SORENSEN v. LEXAR MEDIA, INC., 410 Fed.Appx. 342 (Fed. Cir. 2011)
Jens Erik SORENSEN, as Trustee of Sorensen Research and DevelopmentTrust, Plaintiff-Appellant, v. LEXAR MEDIA, INC., DefendantAppellee, andPhillips Plastics Corporation, Defendant-Appellee.
No. 2011-1125.United States Court of Appeals, Federal Circuit.
March 4, 2011.
[EDITOR'S NOTE: This case is unpublished as indicated by the issuing court.]
Appeal from the United States District Court for the Northern District of California in case no. 08-CV-0095, Judge James Ware.
Before PROST, MAYER, and MOORE, Circuit Judges.
ON MOTION
MOORE, Circuit Judge.
ORDER
Lexar Media, Inc. (Lexar) moves to dismiss Jen Erik Sorensen's appeal for lack of jurisdiction. Sorensen moves for an extension of time to file an opposition and opposes the motion to dismiss.

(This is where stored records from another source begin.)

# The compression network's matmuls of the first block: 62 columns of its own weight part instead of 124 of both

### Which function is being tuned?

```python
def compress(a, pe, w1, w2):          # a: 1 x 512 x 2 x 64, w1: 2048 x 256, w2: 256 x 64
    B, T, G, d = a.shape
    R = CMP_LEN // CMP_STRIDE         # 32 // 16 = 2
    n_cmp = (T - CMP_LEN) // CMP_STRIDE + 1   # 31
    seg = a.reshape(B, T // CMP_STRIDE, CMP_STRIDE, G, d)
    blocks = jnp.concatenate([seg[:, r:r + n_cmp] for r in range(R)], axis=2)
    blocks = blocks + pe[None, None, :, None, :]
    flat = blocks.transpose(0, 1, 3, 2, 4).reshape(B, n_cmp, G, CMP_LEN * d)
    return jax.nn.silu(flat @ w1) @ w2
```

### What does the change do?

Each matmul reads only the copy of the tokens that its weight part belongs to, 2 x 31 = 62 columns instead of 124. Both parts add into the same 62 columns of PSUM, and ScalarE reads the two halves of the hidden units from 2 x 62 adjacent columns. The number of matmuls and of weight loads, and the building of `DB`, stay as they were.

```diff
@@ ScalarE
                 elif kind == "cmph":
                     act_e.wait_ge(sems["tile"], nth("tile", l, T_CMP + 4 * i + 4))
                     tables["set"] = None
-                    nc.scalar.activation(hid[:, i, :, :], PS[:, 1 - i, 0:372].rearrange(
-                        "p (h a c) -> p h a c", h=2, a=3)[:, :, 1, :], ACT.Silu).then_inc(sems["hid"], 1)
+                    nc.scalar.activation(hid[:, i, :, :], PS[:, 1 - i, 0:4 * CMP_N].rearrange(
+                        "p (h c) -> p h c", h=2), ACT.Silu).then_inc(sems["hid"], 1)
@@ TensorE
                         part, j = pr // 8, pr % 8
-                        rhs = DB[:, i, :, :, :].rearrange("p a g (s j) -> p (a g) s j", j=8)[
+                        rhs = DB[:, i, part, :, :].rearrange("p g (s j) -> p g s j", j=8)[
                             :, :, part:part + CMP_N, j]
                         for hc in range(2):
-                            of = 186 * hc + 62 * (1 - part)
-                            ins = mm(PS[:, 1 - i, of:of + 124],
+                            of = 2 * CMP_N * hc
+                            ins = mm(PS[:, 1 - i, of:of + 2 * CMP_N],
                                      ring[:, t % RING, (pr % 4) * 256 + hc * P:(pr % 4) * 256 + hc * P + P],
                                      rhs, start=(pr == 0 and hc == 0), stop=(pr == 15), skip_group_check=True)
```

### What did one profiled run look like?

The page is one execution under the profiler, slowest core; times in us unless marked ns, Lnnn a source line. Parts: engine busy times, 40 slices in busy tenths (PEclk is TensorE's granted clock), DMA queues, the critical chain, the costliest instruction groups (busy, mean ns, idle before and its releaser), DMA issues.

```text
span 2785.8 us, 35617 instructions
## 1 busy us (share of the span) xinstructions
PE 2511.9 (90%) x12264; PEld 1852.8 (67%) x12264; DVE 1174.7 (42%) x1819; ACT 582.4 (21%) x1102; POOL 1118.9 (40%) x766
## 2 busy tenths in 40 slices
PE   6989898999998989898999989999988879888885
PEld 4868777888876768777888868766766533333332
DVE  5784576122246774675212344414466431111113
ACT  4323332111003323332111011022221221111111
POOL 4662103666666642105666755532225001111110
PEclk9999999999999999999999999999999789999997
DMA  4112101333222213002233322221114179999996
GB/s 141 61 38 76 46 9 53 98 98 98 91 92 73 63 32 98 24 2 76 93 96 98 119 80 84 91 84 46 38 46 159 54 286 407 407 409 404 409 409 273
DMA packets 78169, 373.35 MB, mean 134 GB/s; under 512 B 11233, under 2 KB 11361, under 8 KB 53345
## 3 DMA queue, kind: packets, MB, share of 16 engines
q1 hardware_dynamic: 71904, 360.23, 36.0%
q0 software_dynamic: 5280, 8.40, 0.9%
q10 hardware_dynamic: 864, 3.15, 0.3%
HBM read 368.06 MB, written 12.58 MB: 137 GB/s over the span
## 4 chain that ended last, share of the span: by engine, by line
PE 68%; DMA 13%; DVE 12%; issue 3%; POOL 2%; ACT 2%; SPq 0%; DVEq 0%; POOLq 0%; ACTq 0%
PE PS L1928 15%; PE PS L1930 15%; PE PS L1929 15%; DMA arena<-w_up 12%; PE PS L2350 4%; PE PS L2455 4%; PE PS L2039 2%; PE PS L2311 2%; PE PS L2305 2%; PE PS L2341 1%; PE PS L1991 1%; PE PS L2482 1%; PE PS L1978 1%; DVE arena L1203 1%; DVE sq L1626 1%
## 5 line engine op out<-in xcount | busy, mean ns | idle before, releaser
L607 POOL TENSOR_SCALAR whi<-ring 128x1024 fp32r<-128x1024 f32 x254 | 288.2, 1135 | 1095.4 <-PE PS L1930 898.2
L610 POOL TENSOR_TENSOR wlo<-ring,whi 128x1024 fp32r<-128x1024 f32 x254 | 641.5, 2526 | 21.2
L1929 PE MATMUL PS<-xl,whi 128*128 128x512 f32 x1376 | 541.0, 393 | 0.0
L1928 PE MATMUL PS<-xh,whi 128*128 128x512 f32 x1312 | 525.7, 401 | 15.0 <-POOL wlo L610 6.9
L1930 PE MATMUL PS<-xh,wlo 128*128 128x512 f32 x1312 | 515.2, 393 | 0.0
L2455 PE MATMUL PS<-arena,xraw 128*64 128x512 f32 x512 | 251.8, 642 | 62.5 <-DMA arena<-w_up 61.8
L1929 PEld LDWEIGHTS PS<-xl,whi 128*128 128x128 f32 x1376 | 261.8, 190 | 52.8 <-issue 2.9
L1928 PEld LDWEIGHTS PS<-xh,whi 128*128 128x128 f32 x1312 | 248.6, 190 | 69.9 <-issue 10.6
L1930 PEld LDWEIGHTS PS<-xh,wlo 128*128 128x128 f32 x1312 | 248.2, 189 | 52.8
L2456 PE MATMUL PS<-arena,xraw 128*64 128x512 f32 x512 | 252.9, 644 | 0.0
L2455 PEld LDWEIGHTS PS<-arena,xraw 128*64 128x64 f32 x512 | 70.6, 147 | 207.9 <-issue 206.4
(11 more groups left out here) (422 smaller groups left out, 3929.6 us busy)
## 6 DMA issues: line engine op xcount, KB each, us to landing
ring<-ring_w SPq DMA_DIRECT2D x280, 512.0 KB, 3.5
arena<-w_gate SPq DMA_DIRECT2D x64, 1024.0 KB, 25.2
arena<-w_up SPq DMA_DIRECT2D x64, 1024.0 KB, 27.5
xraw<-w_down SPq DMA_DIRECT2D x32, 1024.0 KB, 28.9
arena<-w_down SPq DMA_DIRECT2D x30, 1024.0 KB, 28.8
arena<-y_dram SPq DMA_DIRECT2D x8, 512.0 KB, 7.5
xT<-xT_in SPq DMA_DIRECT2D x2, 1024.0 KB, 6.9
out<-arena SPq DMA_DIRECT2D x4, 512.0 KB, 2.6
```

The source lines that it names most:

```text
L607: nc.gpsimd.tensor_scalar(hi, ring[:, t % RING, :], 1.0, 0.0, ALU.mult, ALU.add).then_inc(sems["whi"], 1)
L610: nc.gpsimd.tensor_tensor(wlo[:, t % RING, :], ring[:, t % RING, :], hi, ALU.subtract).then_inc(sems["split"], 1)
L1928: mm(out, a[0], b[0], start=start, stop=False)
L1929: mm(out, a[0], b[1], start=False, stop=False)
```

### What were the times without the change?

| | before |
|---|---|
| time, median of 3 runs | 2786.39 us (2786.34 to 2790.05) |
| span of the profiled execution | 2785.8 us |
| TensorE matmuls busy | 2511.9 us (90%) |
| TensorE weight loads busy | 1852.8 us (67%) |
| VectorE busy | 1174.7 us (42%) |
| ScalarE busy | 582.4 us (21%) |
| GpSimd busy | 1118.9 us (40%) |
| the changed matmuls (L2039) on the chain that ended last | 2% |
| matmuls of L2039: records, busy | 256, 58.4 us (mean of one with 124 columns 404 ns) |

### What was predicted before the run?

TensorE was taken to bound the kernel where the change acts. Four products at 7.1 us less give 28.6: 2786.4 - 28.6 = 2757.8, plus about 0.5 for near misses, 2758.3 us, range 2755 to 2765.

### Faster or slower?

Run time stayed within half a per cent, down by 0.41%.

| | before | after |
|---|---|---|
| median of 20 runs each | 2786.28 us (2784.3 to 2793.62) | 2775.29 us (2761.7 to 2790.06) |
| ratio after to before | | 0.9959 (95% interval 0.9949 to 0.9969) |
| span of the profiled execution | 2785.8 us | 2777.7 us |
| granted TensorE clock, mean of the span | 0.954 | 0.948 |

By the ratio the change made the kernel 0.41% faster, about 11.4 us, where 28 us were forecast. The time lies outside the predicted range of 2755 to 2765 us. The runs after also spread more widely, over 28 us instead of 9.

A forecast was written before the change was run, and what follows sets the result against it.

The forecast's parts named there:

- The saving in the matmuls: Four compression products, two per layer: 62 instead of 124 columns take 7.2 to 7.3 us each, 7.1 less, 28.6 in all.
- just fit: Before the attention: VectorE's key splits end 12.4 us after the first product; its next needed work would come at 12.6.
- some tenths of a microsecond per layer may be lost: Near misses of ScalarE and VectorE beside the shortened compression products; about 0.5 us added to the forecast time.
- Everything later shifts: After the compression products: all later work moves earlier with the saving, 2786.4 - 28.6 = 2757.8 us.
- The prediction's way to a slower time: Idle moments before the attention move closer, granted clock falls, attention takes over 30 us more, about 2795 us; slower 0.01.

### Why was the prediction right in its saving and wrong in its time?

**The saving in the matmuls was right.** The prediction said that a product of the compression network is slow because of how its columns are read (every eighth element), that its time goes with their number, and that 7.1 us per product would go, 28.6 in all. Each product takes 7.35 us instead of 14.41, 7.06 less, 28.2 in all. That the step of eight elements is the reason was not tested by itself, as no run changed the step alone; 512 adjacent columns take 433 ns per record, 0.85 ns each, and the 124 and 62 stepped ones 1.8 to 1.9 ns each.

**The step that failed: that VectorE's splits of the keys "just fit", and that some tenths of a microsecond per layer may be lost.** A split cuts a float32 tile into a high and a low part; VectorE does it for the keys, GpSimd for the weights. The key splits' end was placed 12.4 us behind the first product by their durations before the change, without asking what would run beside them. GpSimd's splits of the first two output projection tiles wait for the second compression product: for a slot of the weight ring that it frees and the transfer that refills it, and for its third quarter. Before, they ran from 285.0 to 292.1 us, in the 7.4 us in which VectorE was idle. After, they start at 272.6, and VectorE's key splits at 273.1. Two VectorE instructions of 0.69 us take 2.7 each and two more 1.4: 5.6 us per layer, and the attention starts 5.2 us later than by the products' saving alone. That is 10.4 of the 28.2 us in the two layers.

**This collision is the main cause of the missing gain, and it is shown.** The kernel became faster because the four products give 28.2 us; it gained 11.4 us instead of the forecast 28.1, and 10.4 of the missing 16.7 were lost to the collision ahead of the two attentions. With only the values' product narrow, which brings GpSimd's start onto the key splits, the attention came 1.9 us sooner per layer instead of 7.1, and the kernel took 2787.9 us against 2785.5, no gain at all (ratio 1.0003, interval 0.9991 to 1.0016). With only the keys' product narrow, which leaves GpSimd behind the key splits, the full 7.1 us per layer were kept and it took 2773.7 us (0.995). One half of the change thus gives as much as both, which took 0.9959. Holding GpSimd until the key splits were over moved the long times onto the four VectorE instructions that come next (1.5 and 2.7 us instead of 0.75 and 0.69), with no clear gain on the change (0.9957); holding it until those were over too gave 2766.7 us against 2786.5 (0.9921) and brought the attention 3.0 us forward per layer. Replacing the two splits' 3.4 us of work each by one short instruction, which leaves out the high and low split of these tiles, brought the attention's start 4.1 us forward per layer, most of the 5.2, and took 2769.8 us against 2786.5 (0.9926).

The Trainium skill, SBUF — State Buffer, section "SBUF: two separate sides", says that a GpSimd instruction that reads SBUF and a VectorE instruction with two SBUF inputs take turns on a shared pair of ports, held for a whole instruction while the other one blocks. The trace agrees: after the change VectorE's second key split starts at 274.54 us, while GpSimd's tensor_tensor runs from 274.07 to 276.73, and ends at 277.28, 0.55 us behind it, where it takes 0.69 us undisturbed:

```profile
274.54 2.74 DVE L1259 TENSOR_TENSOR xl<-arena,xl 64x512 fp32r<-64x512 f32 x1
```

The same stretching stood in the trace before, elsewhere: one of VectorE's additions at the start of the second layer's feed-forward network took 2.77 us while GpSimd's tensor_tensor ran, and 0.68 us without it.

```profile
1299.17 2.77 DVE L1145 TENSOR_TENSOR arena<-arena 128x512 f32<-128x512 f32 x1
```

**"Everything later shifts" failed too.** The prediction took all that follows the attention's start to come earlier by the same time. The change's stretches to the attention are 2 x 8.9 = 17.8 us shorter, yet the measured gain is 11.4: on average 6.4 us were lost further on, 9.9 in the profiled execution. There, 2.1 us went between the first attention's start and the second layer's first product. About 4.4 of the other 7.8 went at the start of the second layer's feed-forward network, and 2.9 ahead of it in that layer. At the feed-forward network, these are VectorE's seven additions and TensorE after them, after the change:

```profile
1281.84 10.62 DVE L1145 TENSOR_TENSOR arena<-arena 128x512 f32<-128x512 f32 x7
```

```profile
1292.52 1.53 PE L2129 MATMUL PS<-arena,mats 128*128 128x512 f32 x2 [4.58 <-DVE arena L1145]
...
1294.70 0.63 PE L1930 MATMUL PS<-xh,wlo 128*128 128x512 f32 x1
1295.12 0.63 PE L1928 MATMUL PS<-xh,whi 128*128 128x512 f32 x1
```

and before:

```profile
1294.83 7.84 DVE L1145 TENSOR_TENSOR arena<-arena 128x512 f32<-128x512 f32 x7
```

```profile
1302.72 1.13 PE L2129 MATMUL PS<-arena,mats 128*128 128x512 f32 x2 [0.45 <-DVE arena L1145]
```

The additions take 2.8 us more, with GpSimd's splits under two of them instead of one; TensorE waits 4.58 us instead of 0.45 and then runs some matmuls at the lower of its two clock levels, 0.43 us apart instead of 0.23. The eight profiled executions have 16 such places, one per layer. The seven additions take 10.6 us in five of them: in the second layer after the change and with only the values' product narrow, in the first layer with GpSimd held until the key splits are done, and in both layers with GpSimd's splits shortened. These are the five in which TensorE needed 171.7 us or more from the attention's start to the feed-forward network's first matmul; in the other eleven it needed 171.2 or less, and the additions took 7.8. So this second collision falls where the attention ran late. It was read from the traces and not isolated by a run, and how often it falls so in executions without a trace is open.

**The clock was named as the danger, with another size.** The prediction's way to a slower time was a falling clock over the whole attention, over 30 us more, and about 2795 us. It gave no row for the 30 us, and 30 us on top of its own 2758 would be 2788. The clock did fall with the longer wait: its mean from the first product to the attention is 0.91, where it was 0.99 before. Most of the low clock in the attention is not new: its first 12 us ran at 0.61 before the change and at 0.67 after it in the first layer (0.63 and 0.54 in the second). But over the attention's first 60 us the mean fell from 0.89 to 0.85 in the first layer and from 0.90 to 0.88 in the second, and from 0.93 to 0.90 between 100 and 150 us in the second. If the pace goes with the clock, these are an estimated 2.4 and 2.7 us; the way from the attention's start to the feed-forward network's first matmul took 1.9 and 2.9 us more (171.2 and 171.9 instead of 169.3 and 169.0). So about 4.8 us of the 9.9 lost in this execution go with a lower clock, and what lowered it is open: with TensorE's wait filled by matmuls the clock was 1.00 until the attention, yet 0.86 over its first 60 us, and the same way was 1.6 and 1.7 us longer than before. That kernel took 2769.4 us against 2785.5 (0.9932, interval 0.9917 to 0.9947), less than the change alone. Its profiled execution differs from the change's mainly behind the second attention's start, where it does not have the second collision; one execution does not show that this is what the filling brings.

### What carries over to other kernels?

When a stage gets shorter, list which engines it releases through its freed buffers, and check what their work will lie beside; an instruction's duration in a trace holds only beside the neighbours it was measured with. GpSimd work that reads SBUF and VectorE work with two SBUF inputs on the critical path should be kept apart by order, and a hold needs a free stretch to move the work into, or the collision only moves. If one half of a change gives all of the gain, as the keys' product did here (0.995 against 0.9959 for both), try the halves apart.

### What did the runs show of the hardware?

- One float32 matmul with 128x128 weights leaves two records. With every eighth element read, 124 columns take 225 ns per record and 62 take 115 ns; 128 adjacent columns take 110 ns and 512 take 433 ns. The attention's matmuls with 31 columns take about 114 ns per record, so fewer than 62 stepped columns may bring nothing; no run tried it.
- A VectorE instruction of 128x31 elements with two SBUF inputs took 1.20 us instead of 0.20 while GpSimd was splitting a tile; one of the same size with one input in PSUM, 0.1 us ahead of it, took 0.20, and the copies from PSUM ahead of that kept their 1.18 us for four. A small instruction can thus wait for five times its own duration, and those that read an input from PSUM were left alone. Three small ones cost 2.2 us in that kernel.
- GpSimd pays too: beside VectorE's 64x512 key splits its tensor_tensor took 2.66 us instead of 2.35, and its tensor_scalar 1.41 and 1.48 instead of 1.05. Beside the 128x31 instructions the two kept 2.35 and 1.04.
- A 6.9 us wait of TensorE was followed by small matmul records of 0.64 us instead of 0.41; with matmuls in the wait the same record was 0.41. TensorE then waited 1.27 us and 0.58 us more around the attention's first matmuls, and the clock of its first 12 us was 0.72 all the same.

Sorensen sued Lexar in the United States District Court for the Northern District of California alleging patent infringement. The patent expired in February of 2008, shortly after Sorensen filed the suit. In February 2009, the district court stayed proceedings in this case pending the Patent and Trademark Office's reexamination of the patent. On January 8, 2010, in a final office action, the PTO determined that all of Sorensen's patent claims asserted against Lexar were not patentable. In April 2010, Sorensen appealed the PTO's final rejection to thePage 343
Board of Patent Appeals and Interferences. Thereafter, the district court denied Sorensen's motion to lift the stay of proceedings in the case. The district court noted that the denial of Sorensen's motion was without prejudice to Sorensen renewing the motion on or after May 2, 2011. Sorensen filed a notice of appeal of the order denying his motion to lift the stay, asserting that the district court violated his rights to due process and equal protection. Lexar moves to dismiss the appeal, asserting that the stay order is not an immediately appealable order.
As a general rule, an order staying a case pending reexamination is not subject to immediate appeal. SlipTrack Sys., Inc. v. Metal Lite, Inc., 159 F.3d 1337, 1340
(Fed. Cir. 1998); Gould v. Control Laser Corp.,705 F.2d 1340, 1341 (Fed. Cir. 1983). One narrow exception allows an immediate appeal if the stay order effectively puts the appellant out of court because no court would review an issue following the stay. Slip Track, 159 F.3d at 1340. For example, in Slip Track we allowed an immediate appeal when after the PTO reexamination proceedings concluded it was possible that the appellants would be unable to raise the issue of priority of invention in the any forum. Id.
In this case, the appellant has not shown that any issue will evade review by a federal court, due to the stay of proceedings pending reexamination. As we noted in Gould, "[district court and PTO decisions on the merits are both reviewable by this court." Gould, 705 F.2d at 1342. Sorensen argues that the issue whether the stay was proper would become moot if this court dismisses the appeal for lack of jurisdiction. Of course, this may be true of a large variety of nonfinal orders that parties would try to appeal, but that does not create jurisdiction to review the nonfinal orders.
Accordingly,
IT Is ORDERED THAT:
(1)The motion to dismiss is granted. The appeal is dismissed.
(2)The motion for an extension of time to file an opposition to the motion to dismiss is granted.
(3)Each side shall bear its own costs.